Blue Water, White Death

JawsIt’s been 30 years since we first heard the iconic bass drift up from the deep. Filmink’s Drew Turney talks to original production designer Joe Alves about the hands-on production of the first blockbuster that almost never was.

We don’t often consider the movie that levelled Old Hollywood and changed everything an independent project. Even though it was bankrolled by Universal however, veteran production designer Joe Alves remembers a distinctly hands-on production.

‘I did a little bit of everything,’ he says. ‘I did early sketches from the book before we had the script, researched the shark with marine biologists and did the initial clay model. We had no real art department so I found the engineer and draftsmen to work on the details and a sculptor to do a full-sized model. I even went off and scouted locations by myself. It was a pretty small operation and Steven wasn’t even sure if he was going to do the movie at first.’

Jaws not only heralded a new way of marketing movies, but it foresaw the modern standards of outsourcing almost every aspect of production except pointing a camera at actors. Back in the mid 70s, studios were the production houses from start to finish, and Universal had no room for a silly movie about a killer shark.

‘Everything was in house, from the effects to the art department,’ Alves says, ‘but the studio said they couldn’t do it at the time, they were working on The Hindenberg and Earthquake.
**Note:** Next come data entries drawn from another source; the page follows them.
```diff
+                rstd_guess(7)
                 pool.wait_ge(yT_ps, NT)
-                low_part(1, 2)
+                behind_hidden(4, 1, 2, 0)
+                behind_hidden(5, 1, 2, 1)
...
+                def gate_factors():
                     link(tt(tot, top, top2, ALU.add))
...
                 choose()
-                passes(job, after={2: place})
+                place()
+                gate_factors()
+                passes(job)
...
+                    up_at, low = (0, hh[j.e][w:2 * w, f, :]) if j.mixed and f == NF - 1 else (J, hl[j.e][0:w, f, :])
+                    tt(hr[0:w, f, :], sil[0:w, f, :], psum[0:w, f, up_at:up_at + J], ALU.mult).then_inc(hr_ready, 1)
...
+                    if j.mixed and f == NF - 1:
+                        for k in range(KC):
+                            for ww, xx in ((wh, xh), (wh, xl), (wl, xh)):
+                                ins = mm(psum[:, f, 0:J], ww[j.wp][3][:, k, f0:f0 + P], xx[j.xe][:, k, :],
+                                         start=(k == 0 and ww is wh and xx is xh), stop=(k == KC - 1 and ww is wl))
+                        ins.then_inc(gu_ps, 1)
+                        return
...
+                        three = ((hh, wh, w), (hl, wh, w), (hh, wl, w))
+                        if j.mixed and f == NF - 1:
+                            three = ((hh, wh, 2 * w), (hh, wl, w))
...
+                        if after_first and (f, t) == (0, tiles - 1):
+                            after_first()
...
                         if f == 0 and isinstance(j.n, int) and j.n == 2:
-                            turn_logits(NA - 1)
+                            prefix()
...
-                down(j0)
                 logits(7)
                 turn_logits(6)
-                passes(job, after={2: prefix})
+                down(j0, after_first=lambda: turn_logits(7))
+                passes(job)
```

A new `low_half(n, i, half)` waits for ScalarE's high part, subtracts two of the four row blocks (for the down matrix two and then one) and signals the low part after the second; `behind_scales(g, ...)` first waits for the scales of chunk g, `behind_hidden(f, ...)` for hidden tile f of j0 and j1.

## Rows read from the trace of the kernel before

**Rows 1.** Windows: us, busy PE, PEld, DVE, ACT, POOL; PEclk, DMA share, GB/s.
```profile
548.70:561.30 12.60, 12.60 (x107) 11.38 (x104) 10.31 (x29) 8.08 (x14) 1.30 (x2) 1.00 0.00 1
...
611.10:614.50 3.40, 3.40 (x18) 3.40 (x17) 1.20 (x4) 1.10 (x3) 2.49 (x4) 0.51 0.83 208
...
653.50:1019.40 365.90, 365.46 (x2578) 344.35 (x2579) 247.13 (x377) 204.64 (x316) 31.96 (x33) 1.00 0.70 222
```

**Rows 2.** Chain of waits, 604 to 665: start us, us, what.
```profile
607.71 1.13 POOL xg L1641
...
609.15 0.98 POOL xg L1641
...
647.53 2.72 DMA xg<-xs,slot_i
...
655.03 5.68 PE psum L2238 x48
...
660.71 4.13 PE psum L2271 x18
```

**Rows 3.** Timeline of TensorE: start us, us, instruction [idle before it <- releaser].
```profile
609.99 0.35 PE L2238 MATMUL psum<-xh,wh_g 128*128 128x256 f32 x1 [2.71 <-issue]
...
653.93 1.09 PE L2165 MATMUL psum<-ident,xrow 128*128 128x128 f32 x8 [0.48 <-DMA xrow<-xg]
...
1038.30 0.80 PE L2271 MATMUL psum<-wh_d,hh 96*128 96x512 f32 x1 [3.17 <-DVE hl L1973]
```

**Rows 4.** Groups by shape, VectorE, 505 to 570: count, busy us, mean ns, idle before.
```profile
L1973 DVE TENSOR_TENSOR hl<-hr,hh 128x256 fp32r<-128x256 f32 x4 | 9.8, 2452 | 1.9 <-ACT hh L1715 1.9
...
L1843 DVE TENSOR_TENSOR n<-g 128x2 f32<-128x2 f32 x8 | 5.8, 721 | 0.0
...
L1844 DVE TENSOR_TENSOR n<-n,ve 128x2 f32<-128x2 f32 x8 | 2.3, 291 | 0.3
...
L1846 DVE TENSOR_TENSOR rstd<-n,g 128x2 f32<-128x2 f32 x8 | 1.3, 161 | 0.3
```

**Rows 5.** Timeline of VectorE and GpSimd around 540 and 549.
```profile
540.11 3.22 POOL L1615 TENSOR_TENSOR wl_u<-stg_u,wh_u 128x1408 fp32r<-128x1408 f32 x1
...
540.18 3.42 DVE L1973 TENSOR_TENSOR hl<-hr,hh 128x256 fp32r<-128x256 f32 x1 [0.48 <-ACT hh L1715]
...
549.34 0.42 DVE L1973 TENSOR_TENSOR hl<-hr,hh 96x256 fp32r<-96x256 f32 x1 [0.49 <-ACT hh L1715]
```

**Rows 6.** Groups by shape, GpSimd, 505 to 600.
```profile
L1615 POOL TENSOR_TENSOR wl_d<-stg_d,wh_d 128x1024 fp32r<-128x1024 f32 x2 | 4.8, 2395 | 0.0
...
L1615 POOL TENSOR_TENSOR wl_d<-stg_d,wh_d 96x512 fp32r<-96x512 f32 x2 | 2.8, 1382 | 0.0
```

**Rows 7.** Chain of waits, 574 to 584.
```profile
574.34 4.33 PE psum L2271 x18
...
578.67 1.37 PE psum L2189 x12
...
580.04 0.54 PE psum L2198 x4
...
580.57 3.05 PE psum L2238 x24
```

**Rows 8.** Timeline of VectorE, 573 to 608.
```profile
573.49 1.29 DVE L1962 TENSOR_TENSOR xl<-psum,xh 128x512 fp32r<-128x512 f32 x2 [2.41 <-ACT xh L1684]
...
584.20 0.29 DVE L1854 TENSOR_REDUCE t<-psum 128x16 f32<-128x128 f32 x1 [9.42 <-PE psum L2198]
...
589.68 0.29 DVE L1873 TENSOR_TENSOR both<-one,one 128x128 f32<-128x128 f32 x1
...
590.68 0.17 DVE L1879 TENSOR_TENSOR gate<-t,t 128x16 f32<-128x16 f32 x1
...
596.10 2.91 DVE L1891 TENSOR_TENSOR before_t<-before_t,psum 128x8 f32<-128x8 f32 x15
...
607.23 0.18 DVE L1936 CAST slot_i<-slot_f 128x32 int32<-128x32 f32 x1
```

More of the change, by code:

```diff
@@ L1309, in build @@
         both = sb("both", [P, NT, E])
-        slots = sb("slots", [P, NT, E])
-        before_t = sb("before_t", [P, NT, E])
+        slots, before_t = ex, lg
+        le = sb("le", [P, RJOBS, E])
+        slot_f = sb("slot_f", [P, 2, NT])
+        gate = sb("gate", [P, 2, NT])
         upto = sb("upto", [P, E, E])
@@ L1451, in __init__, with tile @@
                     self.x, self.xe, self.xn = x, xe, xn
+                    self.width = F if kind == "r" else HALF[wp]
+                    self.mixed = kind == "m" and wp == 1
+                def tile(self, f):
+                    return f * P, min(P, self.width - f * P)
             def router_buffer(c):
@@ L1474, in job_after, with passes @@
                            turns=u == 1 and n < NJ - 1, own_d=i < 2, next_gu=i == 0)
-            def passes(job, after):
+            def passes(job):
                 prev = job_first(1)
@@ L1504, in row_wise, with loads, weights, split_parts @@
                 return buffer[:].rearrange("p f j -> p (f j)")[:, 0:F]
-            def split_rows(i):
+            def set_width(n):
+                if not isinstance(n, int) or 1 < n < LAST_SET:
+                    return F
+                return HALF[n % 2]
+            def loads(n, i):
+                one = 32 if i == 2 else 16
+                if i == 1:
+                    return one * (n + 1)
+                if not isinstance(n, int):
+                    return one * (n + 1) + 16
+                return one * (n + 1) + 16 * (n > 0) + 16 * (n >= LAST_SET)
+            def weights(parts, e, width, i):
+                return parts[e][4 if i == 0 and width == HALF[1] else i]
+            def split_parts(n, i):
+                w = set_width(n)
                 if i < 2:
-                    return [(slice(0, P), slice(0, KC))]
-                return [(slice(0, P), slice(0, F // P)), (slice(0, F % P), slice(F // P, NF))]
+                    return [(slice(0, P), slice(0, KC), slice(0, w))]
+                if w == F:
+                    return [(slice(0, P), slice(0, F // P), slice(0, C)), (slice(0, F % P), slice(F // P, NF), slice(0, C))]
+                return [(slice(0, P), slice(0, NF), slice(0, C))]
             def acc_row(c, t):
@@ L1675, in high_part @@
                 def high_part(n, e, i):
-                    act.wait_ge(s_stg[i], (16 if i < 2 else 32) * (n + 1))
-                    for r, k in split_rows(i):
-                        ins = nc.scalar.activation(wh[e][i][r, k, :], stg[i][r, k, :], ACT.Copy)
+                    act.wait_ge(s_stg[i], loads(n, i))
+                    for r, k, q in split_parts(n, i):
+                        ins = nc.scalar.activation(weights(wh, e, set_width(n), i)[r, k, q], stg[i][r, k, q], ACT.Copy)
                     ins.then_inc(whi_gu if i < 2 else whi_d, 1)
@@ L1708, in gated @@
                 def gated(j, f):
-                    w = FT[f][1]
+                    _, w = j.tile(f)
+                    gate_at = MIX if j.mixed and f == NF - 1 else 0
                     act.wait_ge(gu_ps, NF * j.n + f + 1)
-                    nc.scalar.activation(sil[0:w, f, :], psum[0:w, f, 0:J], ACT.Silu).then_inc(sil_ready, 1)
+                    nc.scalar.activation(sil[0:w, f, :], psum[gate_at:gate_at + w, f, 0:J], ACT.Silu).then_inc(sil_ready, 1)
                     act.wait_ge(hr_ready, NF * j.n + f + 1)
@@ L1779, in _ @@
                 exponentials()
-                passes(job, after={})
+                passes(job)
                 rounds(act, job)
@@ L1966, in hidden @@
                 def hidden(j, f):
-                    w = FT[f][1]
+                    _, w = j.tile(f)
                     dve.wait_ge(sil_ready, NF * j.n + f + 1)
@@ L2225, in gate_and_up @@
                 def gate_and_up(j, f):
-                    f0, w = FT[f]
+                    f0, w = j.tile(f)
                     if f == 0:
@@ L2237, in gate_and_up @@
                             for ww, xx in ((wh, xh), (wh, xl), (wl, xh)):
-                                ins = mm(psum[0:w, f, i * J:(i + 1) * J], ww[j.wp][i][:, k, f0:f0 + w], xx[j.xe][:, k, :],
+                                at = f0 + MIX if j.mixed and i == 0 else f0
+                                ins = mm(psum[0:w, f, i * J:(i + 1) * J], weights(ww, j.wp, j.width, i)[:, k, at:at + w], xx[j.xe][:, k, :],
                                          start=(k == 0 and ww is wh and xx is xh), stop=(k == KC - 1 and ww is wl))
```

So the head of production said to me ‘if you think you can do it, take it off the lot and find people who can do it’.’

But in perhaps the most ironic twist after Jaws changed the moviemaking process so completely, it wouldn’t even be made the same way itself nowadays. Adds Alves — possibly a little sadly; ‘A producer asked me what you’d need to make Jaws today. We’d probably only need a boat and some water because they’d computerise the whole thing. Even the shark eating Quint would probably be done in CGI — including Quint’s body.’

So while the Wright brothers building their flying machine or college dropout Shawn Fanning (with his little file sharing protocol called Naptser) probably liked to think they’d be changing the world, did the cast and crew think they were onto something as big?

‘A few of us had a tremendous feeling about it,’ Alves says, ‘but there was a lot of negativity as well, from the studio and even some of the actors. Richard Dreyfuss thought it would be a disaster, for instance.

‘But what we were most afraid of was that the audience would just laugh. When you’re on set it wasn’t scary at all — it sounded like a bunch of pneumatic rams and cylinders. Even the crew were laughing at it, so it wasn’t until it was mastered and edited that we realised — the audience went crazy.’